Some Chinese Ghosts eBook

This eBook from the Gutenberg Project consists of approximately 80 pages of information about Some Chinese Ghosts.

Therefore the worthy mandarin Kouan-Yu assembled the master-moulders and the renowned bellsmiths of the empire, and all men of great repute and cunning in foundry work; and they measured the materials for the alloy, and treated them skilfully, and prepared the moulds, the fires, the instruments, and the monstrous melting-pot for fusing the metal.  And they labored exceedingly, like giants,—­neglecting only rest and sleep and the comforts of life; toiling both night and day in obedience to Kouan-Yu, and striving in all things to do the behest of the Son of Heaven.

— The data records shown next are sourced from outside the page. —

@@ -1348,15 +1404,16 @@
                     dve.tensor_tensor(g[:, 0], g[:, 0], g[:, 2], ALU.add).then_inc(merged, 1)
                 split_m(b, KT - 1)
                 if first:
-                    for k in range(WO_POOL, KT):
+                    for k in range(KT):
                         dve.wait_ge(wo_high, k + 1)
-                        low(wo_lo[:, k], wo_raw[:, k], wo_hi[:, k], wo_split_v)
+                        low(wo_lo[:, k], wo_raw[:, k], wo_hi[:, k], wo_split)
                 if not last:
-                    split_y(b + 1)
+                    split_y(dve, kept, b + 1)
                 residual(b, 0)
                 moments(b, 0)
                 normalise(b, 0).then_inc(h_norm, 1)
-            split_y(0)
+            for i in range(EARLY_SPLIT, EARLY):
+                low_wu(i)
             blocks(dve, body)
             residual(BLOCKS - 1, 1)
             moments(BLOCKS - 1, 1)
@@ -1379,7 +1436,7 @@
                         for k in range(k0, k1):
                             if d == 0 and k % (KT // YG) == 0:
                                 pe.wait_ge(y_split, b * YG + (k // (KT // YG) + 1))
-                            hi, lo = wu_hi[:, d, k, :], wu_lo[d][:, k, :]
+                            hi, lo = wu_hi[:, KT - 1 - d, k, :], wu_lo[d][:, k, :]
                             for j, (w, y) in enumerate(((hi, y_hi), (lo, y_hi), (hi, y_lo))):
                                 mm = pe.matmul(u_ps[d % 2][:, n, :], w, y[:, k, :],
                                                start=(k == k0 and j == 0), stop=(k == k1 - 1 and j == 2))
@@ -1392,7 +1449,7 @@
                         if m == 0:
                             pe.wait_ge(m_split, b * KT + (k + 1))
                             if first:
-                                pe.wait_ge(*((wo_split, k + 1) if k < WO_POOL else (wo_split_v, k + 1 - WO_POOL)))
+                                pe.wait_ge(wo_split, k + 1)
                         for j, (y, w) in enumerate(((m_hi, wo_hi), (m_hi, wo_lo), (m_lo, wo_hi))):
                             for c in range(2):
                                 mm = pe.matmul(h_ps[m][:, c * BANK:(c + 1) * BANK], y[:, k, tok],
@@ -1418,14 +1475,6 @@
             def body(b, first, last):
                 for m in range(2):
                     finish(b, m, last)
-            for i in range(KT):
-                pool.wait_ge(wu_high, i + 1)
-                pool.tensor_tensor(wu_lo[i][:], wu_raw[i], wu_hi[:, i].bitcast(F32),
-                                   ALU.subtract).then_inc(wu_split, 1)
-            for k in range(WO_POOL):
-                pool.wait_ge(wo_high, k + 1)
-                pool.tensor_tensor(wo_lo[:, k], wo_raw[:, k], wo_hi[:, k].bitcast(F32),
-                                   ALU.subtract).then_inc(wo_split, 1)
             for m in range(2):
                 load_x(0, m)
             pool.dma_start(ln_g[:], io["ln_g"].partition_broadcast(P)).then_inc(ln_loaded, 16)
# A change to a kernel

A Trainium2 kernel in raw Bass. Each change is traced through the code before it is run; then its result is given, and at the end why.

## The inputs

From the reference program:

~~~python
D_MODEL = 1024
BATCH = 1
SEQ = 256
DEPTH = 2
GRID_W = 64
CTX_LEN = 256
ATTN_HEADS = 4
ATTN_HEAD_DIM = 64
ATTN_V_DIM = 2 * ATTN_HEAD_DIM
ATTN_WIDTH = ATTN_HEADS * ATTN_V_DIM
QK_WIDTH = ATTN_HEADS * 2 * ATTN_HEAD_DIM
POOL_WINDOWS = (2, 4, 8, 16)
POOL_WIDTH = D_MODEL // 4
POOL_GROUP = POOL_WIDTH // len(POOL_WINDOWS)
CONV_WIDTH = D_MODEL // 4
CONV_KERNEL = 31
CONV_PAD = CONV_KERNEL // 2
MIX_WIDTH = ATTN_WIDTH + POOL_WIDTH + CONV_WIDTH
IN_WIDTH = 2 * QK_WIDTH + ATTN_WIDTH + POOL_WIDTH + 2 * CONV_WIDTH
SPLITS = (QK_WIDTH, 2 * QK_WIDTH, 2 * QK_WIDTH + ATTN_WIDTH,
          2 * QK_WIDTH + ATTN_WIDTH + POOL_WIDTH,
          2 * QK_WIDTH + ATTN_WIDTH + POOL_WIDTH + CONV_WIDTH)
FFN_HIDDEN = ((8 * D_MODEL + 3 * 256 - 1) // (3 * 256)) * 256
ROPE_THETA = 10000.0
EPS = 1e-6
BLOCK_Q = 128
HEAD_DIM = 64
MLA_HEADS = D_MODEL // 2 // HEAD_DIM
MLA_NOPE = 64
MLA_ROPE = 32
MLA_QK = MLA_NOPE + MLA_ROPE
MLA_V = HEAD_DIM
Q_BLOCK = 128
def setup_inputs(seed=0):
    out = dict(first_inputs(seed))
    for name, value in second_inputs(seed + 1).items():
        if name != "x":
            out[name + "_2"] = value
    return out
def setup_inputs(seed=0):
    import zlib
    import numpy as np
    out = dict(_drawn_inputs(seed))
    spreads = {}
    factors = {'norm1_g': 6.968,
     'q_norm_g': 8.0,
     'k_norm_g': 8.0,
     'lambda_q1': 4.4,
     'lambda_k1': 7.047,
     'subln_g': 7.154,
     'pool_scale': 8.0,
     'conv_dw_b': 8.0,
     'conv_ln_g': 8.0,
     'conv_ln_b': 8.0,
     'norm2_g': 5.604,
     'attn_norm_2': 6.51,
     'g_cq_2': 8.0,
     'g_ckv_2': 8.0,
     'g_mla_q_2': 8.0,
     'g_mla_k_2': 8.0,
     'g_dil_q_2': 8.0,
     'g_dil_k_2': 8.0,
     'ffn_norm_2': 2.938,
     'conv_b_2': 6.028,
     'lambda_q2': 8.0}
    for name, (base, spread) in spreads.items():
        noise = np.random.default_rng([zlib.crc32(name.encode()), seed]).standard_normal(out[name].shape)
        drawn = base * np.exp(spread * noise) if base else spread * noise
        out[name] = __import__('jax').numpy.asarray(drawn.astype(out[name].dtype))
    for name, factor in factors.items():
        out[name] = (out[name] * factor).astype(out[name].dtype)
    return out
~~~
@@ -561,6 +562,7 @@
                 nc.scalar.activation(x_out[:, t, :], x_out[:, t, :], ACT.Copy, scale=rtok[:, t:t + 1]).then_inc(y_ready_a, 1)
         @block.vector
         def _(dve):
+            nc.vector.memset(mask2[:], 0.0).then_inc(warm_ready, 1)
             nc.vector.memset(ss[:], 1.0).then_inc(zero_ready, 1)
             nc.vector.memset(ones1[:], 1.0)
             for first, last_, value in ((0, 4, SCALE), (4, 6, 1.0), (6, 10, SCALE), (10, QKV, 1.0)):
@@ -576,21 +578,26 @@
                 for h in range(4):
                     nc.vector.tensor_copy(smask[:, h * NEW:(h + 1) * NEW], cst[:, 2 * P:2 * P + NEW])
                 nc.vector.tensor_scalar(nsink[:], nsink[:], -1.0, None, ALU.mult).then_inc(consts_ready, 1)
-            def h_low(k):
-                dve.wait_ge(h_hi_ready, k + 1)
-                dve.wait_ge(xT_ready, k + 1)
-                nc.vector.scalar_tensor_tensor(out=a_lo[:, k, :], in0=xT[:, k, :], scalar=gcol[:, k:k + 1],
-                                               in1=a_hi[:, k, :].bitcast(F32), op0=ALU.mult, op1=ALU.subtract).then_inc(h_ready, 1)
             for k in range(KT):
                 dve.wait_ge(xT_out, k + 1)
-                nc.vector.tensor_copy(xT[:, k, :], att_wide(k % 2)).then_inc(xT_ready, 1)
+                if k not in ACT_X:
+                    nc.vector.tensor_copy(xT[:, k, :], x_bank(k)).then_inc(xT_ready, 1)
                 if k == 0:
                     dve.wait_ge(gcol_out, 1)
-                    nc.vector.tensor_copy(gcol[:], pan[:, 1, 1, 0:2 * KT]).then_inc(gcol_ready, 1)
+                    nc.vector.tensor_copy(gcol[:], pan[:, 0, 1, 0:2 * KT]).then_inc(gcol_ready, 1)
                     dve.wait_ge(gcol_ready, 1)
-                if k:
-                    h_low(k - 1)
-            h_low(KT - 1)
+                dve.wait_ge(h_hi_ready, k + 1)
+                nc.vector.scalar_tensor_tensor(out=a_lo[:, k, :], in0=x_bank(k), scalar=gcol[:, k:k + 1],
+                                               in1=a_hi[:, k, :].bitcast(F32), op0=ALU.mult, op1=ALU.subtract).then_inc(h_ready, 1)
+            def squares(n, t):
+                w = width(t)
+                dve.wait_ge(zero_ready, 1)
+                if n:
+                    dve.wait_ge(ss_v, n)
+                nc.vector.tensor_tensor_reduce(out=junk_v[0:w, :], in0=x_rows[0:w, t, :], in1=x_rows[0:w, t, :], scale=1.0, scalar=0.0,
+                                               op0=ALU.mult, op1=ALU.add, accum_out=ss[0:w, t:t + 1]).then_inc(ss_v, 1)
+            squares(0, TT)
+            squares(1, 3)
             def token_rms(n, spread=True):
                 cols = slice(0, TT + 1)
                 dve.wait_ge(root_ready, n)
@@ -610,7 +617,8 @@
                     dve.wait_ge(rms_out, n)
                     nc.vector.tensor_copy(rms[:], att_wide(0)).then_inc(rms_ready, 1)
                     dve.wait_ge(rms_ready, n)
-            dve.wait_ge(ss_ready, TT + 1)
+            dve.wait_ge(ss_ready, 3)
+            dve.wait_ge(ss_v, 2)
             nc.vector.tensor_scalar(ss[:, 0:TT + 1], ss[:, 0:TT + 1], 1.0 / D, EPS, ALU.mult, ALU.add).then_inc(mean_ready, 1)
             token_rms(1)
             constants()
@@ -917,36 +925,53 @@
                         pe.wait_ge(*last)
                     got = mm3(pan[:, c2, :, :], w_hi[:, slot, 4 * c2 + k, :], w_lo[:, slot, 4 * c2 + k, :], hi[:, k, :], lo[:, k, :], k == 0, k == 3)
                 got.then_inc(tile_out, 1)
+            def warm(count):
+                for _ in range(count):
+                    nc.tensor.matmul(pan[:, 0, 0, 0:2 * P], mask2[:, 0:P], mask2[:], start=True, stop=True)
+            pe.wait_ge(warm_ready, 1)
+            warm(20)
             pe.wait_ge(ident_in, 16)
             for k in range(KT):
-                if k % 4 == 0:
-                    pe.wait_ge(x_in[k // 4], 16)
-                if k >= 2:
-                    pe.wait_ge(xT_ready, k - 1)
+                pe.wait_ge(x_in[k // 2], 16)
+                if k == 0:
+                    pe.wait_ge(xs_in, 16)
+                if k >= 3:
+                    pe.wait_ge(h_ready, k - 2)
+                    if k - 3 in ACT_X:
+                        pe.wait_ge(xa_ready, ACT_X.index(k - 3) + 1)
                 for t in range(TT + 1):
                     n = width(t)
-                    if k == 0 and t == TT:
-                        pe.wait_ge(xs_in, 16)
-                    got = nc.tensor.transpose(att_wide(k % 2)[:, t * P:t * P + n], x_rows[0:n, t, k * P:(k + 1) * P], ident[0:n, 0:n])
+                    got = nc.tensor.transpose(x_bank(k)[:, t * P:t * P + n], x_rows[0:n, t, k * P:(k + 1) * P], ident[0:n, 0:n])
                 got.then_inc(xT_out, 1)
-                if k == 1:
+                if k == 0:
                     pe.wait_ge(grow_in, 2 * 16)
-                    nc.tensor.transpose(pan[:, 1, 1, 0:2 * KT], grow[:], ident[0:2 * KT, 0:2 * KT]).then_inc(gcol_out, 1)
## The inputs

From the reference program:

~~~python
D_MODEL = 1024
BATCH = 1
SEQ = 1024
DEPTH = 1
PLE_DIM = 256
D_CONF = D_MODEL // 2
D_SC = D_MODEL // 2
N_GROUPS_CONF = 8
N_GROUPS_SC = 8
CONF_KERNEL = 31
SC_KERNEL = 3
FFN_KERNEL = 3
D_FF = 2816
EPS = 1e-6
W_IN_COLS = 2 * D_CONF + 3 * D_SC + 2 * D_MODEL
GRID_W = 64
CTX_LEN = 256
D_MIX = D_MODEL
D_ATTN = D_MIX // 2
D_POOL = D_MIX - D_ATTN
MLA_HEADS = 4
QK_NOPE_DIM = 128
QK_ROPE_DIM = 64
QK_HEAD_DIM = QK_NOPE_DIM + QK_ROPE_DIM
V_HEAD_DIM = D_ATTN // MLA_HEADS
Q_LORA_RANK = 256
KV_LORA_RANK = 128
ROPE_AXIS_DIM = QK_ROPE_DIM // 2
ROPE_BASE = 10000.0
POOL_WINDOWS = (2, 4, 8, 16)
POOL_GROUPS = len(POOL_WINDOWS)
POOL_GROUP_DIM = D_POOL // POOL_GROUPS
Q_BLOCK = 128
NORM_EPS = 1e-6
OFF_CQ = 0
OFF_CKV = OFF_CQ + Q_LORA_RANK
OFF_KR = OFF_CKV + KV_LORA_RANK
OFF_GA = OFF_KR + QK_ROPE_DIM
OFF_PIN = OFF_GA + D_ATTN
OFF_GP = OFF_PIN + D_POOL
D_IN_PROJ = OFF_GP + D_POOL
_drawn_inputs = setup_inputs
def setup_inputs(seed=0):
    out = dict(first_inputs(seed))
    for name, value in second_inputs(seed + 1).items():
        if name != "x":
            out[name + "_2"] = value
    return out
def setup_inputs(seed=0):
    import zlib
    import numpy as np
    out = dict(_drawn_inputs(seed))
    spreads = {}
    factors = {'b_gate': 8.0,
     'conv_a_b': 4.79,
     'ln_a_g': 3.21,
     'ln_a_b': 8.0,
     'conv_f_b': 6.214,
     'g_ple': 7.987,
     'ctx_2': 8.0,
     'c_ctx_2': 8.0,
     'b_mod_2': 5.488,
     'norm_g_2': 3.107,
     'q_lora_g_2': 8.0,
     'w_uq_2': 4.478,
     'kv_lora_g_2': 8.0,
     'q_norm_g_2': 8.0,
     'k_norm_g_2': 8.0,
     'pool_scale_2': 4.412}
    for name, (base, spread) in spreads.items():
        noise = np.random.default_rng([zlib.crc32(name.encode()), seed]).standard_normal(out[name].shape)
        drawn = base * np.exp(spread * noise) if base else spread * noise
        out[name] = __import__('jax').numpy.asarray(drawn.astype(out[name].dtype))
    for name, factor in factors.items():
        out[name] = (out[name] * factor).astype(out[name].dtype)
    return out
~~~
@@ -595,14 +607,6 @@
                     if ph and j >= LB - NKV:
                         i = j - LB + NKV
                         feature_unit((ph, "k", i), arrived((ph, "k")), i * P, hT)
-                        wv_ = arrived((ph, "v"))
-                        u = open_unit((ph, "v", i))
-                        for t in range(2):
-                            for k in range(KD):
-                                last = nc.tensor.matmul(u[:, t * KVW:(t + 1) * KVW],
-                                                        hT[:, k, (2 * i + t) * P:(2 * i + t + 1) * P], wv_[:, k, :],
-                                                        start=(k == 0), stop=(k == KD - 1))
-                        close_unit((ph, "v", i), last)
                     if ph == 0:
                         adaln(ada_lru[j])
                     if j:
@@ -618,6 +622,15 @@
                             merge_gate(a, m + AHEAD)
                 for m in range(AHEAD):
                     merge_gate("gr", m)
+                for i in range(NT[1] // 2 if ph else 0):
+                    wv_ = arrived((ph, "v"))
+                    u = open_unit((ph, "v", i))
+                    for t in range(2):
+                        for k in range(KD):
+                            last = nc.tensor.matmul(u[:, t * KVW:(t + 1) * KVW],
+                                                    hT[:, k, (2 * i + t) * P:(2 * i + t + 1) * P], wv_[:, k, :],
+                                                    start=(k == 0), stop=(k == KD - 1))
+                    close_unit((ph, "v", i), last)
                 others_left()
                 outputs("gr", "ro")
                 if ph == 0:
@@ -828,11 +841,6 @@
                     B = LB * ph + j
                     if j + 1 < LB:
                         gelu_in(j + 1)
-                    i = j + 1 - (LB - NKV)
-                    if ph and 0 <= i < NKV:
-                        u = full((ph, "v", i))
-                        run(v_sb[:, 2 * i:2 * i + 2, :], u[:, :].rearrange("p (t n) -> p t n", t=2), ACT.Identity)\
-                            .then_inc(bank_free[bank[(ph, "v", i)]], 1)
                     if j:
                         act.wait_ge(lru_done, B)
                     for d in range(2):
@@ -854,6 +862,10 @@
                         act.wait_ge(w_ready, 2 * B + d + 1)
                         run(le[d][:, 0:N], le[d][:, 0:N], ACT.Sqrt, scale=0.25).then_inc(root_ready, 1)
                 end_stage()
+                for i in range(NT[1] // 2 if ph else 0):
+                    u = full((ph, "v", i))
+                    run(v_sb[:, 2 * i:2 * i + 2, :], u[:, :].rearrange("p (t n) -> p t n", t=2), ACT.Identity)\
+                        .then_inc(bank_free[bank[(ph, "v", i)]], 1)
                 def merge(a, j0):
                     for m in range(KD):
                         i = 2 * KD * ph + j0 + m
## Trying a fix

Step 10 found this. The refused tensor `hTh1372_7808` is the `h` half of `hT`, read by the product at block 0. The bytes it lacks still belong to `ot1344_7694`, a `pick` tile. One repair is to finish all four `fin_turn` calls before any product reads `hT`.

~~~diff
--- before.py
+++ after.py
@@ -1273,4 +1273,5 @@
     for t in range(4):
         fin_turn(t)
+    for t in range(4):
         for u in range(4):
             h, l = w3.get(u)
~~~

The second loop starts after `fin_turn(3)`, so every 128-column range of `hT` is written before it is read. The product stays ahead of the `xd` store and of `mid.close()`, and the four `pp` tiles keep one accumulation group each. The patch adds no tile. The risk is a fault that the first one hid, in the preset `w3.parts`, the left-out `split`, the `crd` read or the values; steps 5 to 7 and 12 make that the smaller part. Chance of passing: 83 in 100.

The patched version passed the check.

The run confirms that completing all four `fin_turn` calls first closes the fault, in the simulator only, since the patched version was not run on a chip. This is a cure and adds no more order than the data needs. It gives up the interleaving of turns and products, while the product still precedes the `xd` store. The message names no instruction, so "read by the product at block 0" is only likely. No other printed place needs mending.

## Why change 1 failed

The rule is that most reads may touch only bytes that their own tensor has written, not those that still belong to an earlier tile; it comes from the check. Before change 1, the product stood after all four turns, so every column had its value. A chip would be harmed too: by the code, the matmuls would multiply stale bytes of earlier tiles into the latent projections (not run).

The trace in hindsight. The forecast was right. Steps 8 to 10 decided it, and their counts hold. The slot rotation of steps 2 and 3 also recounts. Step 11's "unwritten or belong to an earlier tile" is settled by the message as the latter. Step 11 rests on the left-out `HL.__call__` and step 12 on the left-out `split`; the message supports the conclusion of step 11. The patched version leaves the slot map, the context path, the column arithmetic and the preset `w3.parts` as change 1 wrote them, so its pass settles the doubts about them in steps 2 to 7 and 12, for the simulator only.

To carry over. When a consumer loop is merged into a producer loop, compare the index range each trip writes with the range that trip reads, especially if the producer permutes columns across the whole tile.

But when the metal had been cast, and the earthen mould separated from the glowing casting, it was discovered that, despite their great labor and ceaseless care, the result was void of worth; for the metals had rebelled one against the other,—­the gold had scorned alliance with the brass, the silver would not mingle with the molten iron.  Therefore the moulds had to be once more prepared, and the fires rekindled, and the metal remelted, and all the work tediously and toilsomely repeated.  The Son of Heaven heard, and was angry, but spake nothing.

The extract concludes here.